First Step Completed in Conversion to Senior Executive Service

Gao ID: FPCD-80-54 July 11, 1980

The Civil Service Reform Act of 1978 created the Senior Executive Service (SES), a gradeless system covering managerial/supervisory positions in the executive branch classifiable at General Schedule (GS)-16,17, and 18 and Executive Levels IV and V, or their equivalents that do not require Senate confirmation. The SES system is to provide better management of the number and distribution of Federal executives, give agency managers greater flexibility in assigning executives where they are most needed, insure that career people entering SES have managerial qualifications, make executives individually accountable for their performance, permit removal of those whose performance is less than fully successful and does not show improvement, link compensation with performance, offer increased advancement opportunities to career executives, and simplify the numerous pay and other laws previously governing senior executive levels. SES has two types of positions: general and career reserved. The general position is the norm for executives with career, noncareer, or limited status. Only a career appointee can occupy a career-reserved position. The Office of Personnel Management (OPM) is responsible for executing, administering, and enforcing rules and regulations governing SES. However, SES has a minimum of regulations which is consistent with the OPM goal of decentralizing personnel management. Despite rigid time schedules, conversion to SES occurred on July 13, 1979, when more than 98 percent of Federal executives became members.

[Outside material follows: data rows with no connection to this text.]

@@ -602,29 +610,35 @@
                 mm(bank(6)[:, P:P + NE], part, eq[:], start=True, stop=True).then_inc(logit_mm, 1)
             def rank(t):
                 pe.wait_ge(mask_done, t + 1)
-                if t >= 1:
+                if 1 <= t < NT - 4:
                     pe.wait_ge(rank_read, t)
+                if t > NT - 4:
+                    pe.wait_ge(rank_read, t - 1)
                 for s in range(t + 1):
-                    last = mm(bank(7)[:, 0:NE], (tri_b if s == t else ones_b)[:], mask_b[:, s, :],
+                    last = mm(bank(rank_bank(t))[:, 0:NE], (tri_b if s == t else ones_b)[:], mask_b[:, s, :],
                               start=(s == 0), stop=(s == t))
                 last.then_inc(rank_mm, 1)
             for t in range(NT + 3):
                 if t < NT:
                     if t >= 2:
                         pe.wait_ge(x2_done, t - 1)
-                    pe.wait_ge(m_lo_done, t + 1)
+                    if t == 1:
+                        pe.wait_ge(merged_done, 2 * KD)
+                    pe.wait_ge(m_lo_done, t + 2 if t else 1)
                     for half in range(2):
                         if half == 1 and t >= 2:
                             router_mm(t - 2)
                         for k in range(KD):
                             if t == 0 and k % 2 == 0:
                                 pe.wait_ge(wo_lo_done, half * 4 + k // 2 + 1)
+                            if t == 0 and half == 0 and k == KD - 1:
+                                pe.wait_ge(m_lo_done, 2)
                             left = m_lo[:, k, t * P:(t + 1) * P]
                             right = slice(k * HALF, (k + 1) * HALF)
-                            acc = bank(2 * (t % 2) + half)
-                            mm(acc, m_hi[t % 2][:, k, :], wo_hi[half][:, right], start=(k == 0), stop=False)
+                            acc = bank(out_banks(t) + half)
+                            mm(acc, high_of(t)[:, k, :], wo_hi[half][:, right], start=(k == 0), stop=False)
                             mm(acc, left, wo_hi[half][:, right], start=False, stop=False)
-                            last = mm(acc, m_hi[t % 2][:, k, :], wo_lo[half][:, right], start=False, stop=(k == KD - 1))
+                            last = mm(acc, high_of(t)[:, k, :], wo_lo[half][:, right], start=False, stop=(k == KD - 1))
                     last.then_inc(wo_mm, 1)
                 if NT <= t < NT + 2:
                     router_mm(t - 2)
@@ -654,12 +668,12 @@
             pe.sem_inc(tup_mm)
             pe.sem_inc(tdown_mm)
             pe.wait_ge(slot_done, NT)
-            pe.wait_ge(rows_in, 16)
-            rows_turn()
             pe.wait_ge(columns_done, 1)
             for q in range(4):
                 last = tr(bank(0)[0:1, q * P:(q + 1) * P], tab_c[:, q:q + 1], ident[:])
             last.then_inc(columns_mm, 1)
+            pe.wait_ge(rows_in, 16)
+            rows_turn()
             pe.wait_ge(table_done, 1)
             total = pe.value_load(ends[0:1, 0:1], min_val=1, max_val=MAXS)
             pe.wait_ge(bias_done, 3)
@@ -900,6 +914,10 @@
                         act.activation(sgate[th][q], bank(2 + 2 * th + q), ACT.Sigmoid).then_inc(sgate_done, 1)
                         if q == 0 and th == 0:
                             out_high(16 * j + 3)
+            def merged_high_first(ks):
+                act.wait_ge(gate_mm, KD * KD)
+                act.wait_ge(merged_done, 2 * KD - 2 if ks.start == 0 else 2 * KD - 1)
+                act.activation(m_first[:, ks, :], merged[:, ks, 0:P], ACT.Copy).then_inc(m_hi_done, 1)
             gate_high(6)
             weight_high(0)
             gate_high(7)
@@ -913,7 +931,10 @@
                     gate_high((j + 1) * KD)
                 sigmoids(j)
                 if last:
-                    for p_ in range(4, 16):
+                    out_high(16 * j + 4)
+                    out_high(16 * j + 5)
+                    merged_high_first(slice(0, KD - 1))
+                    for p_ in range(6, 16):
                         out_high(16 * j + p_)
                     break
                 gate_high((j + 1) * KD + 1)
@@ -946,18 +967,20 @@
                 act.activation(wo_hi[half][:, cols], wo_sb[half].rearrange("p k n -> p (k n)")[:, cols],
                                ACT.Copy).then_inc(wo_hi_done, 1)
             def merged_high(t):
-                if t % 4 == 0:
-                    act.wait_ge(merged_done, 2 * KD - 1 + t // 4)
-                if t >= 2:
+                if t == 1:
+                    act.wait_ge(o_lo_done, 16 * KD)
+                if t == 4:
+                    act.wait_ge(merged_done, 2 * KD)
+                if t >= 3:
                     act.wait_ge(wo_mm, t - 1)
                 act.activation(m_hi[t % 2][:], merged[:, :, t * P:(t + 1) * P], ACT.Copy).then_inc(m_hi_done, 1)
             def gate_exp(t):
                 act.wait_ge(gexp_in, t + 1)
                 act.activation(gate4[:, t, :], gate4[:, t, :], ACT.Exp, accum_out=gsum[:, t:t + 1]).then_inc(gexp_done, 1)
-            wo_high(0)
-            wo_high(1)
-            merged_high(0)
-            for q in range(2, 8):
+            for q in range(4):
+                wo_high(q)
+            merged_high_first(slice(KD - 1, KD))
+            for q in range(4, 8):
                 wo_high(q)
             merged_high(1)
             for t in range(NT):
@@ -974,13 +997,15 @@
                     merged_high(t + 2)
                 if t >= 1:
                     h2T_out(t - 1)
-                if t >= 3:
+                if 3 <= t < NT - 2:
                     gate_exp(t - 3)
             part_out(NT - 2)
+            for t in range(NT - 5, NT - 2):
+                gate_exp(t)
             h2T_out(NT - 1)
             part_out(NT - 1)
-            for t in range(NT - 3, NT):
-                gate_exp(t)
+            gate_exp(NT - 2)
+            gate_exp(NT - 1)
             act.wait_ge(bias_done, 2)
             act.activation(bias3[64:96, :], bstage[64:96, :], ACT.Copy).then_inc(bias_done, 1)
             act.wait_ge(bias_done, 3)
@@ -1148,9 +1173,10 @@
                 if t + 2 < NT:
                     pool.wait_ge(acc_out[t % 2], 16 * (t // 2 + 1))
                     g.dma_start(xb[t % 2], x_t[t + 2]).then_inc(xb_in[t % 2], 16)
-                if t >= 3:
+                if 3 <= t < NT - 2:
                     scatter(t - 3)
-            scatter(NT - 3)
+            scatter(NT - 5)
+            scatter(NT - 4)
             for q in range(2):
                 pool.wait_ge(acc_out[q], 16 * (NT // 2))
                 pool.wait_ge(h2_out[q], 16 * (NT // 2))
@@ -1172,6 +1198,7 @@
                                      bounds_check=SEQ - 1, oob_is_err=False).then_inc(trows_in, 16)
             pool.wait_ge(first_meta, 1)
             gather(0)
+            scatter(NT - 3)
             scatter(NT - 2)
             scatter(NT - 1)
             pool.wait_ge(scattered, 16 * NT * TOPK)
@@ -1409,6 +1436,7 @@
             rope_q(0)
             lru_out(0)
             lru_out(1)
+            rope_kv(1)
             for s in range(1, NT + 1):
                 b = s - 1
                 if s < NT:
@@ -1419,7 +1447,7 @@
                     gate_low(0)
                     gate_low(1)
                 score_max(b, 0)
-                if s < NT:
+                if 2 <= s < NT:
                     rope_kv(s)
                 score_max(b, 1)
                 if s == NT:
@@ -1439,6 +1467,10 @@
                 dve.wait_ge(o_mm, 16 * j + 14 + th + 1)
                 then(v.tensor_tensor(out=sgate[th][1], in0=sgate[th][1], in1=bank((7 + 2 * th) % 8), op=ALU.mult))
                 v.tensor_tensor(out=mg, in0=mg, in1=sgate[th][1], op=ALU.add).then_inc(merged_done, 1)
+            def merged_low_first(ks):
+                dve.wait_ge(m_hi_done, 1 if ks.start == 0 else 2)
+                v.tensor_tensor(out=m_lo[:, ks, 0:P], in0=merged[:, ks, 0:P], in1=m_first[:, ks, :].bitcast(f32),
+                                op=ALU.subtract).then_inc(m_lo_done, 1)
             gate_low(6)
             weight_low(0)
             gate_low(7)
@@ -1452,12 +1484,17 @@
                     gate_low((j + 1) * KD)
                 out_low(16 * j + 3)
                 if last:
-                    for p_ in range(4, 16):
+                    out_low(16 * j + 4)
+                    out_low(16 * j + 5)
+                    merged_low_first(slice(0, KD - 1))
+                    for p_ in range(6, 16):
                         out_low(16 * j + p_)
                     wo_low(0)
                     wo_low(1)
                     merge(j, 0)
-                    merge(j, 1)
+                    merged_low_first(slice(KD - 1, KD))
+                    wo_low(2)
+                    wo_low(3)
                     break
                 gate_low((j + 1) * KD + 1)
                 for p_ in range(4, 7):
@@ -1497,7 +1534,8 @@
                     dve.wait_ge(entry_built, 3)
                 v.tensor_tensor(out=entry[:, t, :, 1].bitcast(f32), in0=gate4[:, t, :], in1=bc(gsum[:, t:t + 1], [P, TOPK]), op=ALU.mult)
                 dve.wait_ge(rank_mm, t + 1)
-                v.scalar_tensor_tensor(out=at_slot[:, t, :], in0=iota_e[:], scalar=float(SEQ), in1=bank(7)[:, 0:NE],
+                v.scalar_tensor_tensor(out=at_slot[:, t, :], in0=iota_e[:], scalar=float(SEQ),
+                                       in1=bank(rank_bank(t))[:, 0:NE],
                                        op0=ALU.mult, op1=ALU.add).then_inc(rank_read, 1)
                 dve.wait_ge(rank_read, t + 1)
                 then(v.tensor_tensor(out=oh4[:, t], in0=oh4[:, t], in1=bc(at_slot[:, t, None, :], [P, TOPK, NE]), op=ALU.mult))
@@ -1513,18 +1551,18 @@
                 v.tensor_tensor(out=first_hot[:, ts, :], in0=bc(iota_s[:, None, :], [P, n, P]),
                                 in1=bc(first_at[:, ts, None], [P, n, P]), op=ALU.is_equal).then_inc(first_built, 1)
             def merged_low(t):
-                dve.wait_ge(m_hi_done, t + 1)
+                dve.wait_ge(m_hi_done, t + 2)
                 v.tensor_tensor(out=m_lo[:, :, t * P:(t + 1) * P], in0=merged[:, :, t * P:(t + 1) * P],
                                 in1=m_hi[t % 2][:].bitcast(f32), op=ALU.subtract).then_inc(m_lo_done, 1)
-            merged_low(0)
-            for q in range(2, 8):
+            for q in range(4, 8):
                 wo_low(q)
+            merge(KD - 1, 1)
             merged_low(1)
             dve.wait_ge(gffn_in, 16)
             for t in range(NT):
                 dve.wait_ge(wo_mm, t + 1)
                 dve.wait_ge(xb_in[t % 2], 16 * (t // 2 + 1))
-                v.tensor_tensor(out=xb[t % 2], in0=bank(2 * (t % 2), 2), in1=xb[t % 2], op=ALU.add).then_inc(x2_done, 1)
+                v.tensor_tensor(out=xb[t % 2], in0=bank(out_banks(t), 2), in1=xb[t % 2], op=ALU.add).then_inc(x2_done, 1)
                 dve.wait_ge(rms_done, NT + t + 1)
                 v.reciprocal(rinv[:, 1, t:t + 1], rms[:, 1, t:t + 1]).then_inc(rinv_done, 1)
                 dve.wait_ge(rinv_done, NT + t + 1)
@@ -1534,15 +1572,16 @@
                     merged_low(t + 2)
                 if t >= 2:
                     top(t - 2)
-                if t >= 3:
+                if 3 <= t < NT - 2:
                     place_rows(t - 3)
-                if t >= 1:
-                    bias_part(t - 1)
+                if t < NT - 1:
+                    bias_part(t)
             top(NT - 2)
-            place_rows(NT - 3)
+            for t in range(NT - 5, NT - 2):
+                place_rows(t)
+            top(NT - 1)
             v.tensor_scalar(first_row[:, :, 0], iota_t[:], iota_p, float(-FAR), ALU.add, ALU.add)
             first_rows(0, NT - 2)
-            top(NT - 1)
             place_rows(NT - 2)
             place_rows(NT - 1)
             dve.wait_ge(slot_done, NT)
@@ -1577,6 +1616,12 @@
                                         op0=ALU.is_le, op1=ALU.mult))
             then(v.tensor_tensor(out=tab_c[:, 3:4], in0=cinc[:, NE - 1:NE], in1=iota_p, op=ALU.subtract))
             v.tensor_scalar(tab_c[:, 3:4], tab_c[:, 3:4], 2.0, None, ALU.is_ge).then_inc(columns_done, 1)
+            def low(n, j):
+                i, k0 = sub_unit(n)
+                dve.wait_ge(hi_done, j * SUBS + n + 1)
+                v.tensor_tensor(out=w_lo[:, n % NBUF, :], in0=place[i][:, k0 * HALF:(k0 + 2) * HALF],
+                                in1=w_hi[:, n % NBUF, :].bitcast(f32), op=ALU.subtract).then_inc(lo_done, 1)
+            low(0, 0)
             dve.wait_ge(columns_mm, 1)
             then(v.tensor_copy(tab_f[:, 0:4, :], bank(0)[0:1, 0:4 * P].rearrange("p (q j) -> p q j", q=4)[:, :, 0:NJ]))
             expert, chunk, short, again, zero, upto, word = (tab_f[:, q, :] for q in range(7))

OPM did a creditable job as the focal point for conversion, but some concerns remain. Positions that appeared to meet the career reserved criteria were found to be designated as general, and positions with similar responsibilities were being treated differently. Executives who would have otherwise received an SES noncareer appointment, but who had reinstatement eligibility to a position in the competitive service, were given the opportunity by the Act to request reinstatement to career status. OPM issued a regulation to also allow conversion to career status of individuals serving in Schedule C, noncareer executive assignment, noncareer Executive Schedule, and limited executive assignment positions based on prior career-type experience in the expected service. About 1,000 special agency authorizations and a "pool" of executive positions established by the Act are excluded from SES. Most of the authorizations are not being used. Salaries of SES members are currently compressed by the linkage of congressional and Executive Schedule salaries and the limitations on annual pay adjustments for executives which have been imposed by law. If the congressional consideration of restricting the aggregate amount of pay and bonuses becomes a reality, incentives for greater excellence can be stifled, thereby greately weakening the SES system. Potential for inequities exists in awarding bonuses. Most agency concerns involving the timeliness of written guidance at the time of conversion were corrected by subsequent regulations and guidance.